Work through the lines below and count those holding "overlies"; reply with the number only.

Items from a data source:
□ □ □
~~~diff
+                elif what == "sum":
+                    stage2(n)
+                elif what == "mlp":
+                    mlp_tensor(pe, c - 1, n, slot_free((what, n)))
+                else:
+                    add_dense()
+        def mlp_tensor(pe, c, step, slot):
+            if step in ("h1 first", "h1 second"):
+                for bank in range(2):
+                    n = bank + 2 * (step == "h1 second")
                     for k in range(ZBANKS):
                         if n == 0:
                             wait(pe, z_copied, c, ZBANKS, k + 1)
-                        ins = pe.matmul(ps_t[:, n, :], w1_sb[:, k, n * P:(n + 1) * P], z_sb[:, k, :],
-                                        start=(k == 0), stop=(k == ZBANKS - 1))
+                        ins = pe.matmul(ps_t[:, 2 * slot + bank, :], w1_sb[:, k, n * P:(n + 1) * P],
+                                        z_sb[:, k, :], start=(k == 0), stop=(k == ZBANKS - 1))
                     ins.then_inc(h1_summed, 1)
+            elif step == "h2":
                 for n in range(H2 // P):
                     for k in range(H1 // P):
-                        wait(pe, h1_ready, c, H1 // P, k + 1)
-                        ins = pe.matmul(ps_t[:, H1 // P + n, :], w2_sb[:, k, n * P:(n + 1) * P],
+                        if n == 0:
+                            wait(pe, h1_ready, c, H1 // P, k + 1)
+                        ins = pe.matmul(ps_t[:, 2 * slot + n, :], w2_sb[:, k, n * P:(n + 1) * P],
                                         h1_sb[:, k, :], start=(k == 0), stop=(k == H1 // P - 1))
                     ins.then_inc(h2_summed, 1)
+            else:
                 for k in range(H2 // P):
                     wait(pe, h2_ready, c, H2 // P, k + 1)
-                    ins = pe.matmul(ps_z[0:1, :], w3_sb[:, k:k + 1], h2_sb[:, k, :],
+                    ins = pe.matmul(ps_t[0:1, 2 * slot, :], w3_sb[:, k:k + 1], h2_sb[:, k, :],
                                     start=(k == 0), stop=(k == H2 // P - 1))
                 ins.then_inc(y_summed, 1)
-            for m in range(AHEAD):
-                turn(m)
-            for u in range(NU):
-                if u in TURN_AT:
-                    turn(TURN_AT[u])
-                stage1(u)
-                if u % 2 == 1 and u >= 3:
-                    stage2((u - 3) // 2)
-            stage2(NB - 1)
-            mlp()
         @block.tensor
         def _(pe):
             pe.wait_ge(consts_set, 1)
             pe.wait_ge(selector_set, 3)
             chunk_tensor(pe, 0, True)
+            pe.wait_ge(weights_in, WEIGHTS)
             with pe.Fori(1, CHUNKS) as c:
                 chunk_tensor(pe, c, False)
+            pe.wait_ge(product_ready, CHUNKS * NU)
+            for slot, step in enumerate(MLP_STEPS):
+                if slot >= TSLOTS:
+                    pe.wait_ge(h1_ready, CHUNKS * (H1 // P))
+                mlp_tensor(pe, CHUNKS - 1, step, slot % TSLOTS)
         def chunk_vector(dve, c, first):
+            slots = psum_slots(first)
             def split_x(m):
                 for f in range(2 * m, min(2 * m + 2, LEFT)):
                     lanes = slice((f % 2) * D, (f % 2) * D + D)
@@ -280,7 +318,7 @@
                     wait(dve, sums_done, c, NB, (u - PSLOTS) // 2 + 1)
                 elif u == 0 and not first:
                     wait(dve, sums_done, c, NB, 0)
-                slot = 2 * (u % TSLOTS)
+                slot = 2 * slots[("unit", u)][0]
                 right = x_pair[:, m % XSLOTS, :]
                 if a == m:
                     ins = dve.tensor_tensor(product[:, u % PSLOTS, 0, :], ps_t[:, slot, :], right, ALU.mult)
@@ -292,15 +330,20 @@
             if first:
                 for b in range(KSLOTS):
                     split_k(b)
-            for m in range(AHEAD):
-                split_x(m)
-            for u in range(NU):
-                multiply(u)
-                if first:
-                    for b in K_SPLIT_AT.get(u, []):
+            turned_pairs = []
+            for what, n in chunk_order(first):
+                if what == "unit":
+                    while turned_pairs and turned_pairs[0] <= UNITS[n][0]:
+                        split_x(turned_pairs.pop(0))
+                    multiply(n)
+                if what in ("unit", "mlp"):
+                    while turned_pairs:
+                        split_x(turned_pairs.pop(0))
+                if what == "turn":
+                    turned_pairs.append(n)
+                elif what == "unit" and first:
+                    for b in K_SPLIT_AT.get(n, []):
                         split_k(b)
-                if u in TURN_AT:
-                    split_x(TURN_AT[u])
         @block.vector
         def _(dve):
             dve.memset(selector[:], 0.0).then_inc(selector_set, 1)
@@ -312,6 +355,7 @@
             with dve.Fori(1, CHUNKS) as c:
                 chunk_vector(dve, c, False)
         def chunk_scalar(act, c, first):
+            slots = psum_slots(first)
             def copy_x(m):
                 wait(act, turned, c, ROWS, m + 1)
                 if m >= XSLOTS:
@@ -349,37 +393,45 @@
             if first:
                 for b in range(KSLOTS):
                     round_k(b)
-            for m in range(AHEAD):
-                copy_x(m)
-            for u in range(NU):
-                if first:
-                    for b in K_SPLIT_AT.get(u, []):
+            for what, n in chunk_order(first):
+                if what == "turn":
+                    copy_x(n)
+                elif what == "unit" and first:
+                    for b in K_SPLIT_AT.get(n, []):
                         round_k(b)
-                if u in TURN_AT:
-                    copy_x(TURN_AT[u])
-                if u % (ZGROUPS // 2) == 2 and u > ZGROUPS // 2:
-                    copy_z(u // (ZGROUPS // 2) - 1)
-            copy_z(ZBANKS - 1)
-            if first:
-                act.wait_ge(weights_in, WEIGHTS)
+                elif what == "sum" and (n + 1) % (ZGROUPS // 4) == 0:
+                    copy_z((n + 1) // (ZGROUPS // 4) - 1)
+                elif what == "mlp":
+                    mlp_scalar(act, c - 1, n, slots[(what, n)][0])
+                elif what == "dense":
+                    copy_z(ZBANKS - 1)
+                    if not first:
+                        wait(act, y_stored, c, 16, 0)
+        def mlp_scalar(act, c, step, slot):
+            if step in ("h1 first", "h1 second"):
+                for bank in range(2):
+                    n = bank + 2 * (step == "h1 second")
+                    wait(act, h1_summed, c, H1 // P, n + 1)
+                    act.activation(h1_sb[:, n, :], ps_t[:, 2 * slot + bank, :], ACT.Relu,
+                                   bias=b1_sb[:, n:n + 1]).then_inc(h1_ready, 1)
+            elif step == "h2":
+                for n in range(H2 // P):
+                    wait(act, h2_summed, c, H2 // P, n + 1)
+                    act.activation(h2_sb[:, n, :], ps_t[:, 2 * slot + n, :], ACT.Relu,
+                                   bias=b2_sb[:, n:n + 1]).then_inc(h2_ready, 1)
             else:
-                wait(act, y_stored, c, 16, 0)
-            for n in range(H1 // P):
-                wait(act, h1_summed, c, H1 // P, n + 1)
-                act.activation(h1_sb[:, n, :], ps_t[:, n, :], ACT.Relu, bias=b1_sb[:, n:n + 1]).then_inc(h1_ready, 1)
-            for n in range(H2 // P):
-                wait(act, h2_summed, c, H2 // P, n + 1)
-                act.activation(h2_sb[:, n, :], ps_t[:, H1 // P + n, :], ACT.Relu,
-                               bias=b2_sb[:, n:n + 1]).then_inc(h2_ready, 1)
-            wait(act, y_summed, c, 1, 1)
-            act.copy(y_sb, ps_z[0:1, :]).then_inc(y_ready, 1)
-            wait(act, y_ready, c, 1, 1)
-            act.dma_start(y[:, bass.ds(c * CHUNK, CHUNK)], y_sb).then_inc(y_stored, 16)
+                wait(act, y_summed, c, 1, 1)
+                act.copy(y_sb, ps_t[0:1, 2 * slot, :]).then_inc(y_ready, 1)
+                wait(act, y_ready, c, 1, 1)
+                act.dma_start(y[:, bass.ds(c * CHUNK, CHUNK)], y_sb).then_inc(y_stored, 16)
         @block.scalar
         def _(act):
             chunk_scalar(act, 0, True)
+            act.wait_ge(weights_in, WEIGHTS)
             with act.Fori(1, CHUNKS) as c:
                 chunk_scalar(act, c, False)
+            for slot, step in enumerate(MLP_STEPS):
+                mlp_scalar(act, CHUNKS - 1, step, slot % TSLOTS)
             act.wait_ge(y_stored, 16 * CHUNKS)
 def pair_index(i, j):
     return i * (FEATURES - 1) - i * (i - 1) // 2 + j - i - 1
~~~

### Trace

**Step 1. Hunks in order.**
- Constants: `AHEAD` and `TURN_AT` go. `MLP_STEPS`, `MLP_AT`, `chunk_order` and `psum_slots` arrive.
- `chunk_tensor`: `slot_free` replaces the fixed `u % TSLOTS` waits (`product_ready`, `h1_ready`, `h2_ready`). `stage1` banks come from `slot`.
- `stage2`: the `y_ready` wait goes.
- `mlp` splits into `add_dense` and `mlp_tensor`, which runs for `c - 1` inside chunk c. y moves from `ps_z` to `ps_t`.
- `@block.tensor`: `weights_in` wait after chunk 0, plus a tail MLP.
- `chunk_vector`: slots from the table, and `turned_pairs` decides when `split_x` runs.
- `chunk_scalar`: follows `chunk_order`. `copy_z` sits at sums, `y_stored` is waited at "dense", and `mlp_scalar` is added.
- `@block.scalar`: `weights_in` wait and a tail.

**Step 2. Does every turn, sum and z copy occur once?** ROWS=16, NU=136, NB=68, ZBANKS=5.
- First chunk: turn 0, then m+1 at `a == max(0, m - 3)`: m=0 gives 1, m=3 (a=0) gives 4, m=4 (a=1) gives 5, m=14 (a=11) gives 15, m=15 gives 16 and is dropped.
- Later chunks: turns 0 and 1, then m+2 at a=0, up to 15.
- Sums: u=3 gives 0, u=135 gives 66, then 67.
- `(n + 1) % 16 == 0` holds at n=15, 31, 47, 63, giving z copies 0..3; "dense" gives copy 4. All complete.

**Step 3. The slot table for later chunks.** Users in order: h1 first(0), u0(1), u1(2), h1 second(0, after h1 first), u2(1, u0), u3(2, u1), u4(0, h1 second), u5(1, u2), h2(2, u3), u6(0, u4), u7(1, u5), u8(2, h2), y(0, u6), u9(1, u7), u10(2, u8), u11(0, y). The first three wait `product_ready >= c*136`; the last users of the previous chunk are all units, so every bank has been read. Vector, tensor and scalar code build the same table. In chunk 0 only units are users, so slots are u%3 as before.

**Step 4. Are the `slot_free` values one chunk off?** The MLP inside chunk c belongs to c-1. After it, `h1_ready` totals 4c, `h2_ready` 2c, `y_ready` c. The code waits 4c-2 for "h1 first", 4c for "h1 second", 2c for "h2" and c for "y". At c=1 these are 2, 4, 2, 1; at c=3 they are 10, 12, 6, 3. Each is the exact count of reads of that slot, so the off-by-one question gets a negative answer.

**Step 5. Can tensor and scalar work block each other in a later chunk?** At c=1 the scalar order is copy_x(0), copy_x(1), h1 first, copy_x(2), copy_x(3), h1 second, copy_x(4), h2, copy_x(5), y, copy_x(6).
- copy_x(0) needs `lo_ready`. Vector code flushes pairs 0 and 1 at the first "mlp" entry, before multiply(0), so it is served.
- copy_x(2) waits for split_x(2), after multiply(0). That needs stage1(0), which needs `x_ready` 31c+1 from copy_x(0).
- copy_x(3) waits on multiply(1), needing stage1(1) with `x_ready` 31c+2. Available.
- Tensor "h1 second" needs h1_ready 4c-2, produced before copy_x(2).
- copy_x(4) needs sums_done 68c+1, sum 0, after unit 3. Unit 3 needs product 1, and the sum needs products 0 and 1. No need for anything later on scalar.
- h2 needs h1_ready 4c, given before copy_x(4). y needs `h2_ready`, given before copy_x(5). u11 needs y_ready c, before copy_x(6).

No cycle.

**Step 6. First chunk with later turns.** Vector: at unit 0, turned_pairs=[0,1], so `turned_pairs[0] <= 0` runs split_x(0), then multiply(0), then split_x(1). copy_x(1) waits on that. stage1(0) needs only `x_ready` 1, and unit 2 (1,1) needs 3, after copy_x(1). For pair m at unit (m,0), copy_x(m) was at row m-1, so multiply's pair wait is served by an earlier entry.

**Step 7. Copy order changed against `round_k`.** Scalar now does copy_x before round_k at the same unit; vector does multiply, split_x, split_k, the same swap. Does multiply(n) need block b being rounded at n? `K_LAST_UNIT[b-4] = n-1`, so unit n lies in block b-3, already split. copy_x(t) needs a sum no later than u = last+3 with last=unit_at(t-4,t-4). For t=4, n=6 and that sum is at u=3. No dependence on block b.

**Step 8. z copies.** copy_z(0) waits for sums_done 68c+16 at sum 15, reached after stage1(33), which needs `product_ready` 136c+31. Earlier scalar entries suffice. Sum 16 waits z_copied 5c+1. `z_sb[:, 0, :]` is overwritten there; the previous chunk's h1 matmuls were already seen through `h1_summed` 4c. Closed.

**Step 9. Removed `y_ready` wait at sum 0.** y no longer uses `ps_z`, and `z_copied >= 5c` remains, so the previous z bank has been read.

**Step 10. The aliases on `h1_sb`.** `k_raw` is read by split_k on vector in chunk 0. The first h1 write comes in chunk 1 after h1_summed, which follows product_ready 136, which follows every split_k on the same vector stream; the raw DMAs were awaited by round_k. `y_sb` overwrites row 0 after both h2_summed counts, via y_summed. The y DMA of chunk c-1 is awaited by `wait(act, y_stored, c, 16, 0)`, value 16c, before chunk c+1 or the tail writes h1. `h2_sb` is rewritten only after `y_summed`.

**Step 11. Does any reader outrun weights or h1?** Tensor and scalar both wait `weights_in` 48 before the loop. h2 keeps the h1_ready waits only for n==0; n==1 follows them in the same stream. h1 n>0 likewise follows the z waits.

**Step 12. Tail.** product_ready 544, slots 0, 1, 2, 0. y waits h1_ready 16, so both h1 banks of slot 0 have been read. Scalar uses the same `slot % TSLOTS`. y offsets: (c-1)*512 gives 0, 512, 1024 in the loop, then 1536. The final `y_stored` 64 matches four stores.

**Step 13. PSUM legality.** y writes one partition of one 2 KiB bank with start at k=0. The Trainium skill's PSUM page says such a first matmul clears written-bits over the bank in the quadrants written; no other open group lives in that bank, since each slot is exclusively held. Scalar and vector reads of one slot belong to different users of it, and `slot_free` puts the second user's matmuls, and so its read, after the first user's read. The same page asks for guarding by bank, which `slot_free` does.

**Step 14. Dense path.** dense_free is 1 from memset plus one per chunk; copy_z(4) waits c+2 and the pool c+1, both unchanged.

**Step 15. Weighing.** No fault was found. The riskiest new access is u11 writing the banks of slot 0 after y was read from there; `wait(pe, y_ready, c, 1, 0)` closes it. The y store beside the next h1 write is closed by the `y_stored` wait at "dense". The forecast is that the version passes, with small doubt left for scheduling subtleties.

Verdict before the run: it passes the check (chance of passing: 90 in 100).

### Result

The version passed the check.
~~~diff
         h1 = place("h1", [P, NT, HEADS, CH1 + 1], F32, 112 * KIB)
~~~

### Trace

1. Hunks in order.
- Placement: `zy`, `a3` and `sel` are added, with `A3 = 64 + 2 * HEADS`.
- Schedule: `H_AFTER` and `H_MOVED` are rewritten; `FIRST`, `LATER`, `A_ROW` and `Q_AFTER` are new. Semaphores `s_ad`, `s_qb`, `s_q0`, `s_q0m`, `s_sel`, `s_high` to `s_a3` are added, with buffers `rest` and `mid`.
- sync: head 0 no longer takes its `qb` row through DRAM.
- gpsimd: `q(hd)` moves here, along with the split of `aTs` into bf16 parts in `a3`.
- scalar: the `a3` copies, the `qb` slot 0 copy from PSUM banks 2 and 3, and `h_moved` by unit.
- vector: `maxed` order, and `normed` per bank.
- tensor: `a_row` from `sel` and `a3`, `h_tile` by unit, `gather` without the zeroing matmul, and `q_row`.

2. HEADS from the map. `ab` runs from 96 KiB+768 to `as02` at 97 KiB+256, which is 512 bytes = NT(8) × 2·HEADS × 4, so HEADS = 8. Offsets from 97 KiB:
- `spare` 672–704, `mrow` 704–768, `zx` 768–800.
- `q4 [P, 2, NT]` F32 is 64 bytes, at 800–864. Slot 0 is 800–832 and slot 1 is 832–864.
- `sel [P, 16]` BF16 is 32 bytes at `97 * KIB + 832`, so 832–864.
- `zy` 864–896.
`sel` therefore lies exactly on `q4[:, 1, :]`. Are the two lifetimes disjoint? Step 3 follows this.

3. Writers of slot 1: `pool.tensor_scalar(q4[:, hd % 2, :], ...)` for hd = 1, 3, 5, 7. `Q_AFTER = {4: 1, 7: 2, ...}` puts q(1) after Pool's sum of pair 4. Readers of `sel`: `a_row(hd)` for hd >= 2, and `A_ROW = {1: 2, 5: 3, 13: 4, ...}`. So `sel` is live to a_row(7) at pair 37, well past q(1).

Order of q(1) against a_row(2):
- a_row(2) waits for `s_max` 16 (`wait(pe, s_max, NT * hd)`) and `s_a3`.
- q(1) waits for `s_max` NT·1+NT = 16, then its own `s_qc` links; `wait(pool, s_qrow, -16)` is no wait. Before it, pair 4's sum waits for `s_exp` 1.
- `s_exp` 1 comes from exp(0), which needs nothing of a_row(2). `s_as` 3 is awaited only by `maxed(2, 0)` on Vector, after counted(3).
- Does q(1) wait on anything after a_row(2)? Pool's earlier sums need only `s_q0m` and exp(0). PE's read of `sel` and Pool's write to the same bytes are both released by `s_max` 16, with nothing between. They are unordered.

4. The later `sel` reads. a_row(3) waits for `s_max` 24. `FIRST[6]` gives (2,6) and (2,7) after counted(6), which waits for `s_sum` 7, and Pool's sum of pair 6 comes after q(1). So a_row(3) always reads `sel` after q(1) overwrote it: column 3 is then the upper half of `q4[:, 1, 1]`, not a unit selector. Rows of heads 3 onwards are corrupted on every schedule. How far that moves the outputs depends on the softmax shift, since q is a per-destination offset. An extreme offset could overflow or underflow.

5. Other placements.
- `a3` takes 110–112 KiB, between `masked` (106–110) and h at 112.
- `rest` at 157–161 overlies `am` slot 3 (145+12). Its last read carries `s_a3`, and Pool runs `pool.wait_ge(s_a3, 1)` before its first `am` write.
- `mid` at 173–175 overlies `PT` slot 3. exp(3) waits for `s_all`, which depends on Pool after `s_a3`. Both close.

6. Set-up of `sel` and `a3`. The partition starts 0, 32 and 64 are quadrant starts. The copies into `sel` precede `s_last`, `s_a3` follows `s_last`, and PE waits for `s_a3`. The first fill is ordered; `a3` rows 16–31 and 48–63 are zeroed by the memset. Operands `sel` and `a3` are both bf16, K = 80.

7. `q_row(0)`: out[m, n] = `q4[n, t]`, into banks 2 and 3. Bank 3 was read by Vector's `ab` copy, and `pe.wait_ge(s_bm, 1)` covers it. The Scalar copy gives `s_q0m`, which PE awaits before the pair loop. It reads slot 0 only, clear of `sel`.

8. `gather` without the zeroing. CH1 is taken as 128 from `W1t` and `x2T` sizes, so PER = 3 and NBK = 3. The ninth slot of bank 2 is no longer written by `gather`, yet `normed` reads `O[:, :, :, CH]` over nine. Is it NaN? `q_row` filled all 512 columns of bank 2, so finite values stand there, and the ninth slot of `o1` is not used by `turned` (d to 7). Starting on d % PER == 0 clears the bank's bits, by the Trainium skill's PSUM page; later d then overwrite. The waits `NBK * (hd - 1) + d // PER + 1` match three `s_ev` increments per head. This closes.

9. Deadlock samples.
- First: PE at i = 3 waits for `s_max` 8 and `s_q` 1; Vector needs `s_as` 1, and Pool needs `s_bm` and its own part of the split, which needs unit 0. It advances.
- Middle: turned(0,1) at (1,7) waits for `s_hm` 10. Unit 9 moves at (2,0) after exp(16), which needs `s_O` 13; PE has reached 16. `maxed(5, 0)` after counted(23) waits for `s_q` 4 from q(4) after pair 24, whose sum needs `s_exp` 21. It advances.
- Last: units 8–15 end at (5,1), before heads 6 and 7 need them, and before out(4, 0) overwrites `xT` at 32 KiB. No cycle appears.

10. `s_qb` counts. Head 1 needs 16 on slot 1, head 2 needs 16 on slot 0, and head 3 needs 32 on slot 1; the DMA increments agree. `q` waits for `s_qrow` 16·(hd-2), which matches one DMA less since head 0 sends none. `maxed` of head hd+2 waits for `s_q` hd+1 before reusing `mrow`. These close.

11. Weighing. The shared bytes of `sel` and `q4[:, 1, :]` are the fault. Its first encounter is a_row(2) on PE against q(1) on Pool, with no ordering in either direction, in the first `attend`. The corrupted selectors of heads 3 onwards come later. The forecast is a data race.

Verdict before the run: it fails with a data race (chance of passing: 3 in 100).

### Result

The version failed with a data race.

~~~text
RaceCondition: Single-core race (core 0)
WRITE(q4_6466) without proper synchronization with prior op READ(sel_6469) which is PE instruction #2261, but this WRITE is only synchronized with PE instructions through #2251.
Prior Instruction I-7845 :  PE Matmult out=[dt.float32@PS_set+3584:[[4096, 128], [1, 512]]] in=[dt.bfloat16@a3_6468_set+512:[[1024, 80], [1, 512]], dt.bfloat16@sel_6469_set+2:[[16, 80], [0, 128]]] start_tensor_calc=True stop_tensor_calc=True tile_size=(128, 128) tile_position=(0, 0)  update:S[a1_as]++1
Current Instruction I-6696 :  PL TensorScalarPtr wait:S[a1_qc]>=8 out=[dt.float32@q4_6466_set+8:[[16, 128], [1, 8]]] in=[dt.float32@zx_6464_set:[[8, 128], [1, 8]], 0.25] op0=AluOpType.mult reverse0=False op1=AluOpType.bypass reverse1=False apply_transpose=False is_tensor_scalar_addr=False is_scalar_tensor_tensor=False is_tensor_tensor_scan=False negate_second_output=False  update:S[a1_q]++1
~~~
□ □ □
Answer area:
2